第72話 差出人は誰だ?

 俺と唯の関係を知っているのは、生徒では藍、泰介、歩美ちゃんの三人だ。たしかに藍は俺を唯から取り戻そうとしているのは事実だが、こんな卑怯な手を使うとは考えにくいし、リスクが大きすぎる。泰介と歩美ちゃんは現在進行形でラブラブだから、こんな危ない橋を渡るような事をやる意味がない。あとは担任である山口先生だが、当然、恋愛キューピッドである山口先生がこんな事をやる事はあり得ない。それに山口先生は、俺が藍と唯の二股になっている事に目を瞑ってでも「二人を任せたぞ」と言った位であるし、教師がこんな事をやったら懲戒免職になってもおかしくないから、絶対にあり得ない。

 一番可能性が高いのは、藤本さんファンクラブか相沢さんファンクラブの一部の過激なメンバーが、俺と唯が付き合っている事に気付いて、唯を出場辞退に追い込む為の嫌がらせの意味で俺に送り付けた事だ。唯に送り付けると落選運動として指導の対象になるから、俺に送り付けてきたのだろう。

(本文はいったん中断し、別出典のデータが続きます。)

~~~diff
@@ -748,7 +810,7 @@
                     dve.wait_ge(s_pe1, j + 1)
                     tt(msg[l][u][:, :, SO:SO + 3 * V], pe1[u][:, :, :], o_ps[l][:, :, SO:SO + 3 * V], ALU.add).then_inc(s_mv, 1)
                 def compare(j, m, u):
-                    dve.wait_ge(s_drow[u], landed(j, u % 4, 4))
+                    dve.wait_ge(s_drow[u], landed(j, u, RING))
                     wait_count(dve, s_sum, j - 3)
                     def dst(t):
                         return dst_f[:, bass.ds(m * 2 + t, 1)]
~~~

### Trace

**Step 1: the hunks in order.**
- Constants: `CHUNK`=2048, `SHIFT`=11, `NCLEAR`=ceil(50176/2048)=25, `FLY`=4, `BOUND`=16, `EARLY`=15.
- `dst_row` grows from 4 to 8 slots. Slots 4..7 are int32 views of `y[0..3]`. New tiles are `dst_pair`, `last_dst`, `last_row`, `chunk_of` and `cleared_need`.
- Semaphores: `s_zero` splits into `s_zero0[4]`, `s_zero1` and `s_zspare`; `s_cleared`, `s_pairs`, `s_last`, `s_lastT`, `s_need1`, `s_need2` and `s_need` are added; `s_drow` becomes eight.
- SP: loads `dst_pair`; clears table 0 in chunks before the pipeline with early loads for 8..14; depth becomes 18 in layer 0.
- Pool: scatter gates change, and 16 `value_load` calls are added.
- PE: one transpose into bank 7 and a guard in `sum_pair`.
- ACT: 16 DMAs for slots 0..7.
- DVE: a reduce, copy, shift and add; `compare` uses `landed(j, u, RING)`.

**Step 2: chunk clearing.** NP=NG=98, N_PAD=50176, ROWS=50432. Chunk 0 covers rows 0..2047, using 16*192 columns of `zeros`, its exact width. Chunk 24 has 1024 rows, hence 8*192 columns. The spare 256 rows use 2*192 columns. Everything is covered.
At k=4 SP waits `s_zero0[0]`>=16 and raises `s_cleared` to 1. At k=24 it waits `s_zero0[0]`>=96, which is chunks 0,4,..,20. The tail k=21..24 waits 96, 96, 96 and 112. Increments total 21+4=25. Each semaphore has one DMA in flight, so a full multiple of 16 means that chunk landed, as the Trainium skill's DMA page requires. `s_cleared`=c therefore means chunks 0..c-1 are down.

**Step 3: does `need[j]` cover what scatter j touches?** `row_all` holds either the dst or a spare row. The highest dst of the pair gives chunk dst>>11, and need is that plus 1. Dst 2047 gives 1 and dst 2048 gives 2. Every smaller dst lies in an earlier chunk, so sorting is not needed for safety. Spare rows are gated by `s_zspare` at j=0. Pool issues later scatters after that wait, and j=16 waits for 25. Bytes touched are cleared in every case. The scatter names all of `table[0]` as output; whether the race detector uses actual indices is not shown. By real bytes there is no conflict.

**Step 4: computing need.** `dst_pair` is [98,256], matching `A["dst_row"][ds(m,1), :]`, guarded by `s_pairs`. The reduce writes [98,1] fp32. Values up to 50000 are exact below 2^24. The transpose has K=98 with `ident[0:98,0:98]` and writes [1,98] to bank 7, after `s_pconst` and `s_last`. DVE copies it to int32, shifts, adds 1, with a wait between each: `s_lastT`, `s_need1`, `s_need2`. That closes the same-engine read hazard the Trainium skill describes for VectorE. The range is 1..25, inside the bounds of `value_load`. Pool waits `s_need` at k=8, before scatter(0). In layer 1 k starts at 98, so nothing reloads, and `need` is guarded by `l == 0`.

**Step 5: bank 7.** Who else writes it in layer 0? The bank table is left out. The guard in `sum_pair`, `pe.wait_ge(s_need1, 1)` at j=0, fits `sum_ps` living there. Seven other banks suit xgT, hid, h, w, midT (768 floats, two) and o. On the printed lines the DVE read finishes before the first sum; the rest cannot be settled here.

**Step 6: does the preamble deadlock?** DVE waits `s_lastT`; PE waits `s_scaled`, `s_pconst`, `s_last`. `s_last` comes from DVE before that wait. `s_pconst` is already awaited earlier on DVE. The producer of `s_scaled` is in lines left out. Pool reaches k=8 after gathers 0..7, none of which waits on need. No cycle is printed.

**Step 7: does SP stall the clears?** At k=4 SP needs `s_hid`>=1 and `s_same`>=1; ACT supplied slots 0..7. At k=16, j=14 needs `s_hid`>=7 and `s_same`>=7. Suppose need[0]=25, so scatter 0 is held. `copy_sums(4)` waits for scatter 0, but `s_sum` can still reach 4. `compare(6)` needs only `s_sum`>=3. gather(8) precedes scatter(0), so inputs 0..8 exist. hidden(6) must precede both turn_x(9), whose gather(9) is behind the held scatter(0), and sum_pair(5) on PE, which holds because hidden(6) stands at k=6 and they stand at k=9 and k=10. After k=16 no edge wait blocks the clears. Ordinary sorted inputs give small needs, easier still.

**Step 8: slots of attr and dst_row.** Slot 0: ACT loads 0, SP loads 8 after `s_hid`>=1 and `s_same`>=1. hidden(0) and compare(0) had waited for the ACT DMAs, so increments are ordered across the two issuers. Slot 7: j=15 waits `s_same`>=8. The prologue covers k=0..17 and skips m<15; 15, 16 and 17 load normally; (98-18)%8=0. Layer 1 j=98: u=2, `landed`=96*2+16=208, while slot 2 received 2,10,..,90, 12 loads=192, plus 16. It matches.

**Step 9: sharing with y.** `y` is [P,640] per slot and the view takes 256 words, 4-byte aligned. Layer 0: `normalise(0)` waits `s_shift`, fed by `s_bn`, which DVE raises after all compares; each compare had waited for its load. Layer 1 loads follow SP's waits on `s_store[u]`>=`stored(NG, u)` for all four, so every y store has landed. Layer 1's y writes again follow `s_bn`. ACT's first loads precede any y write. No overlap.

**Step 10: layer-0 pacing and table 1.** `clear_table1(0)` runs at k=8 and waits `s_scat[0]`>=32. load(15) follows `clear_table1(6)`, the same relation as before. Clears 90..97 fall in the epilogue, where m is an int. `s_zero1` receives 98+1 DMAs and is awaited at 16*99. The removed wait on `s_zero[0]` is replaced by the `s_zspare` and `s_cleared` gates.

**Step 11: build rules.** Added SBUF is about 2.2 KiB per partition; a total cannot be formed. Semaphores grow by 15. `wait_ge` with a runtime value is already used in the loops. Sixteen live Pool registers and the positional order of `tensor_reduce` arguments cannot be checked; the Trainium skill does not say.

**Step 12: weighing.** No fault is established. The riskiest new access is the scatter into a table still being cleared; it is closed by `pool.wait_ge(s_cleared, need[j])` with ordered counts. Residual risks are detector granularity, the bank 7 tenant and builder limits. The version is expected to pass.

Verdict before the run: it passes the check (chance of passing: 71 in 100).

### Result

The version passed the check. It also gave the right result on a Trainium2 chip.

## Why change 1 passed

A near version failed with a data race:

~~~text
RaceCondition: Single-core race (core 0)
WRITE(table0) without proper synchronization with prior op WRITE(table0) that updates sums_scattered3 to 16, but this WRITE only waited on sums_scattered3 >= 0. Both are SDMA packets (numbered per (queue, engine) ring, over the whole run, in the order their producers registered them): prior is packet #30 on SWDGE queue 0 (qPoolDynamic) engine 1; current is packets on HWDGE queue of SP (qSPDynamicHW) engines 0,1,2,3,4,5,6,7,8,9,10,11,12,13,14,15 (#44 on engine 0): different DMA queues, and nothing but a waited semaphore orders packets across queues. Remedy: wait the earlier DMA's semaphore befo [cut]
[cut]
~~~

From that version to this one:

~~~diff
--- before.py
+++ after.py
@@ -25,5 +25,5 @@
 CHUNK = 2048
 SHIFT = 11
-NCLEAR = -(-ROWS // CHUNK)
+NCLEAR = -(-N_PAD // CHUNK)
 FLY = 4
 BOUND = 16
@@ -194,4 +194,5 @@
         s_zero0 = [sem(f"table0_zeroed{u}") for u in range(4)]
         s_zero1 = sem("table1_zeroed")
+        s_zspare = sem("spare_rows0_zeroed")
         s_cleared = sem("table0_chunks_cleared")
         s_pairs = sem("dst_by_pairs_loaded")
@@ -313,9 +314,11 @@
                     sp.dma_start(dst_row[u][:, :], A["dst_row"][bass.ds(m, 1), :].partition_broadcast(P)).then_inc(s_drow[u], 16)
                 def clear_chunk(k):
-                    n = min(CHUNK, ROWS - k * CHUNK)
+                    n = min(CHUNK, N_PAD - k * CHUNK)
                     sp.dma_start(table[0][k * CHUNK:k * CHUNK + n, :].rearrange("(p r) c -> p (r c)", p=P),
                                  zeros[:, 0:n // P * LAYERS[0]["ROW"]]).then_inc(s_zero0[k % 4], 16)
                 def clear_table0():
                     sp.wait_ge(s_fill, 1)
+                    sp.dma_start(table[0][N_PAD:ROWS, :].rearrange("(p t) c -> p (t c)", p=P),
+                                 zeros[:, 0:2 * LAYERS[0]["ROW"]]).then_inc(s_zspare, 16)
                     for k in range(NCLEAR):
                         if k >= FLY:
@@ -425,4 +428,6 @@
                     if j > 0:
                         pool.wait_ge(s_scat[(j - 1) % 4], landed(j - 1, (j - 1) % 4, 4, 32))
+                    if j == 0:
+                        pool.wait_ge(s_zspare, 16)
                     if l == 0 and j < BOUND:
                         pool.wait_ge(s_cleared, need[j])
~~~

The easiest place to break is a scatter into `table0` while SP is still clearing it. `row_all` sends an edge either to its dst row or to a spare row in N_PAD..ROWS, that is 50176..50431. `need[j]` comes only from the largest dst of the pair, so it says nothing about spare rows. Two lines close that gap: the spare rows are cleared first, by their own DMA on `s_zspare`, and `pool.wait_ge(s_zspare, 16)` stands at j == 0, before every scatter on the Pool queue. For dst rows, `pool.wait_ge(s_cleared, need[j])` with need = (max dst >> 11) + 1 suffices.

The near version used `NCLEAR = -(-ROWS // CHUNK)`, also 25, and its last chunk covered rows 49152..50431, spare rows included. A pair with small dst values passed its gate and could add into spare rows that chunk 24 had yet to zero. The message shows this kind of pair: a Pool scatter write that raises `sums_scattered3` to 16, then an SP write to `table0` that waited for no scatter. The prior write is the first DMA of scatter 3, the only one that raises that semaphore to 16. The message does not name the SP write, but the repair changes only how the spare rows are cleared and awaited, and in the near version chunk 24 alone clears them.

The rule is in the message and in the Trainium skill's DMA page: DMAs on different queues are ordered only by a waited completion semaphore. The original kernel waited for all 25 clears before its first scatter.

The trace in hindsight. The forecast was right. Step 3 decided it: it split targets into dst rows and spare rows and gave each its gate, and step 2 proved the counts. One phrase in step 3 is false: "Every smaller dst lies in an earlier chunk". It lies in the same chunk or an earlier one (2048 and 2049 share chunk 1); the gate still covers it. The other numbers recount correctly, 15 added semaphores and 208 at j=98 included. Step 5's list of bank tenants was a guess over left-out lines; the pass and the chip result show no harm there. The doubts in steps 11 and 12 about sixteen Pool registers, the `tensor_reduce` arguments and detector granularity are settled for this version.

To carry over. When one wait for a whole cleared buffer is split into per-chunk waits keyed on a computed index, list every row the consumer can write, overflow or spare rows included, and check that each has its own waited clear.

 もう一つの可能性は、過去に唯にコクったけど「ごめんなさい」された誰かが、俺と唯が付き合っている事に気付いて、嫉妬のあまり俺を脅迫している可能性だ。

 俺に興味を持った女子が、直接俺に対して「彼女と別れろ」という手紙を送り付ける事はさすがにあり得ない。普通は唯に対して「彼氏と別れろ」と送り付けるのが普通だから。

 でも、この手紙の内容を唯が知る事だけはマズイ。あいつの精神状態は今でも不安定だ。もし自分が原因で俺が脅迫されたと知ったら、ますますあいつは不安定になって、下手をしたら、その瞬間に壊れる。だから、絶対に唯に知られるのだけは避けねばならない。

 そうなると、相談できるのは藍と山口先生しかいない。でも、山口先生に知らせると騒ぎが大きくなりそうな気がする。だから先に藍に相談すべきだろう。だが、いつ話をするべきか・・・。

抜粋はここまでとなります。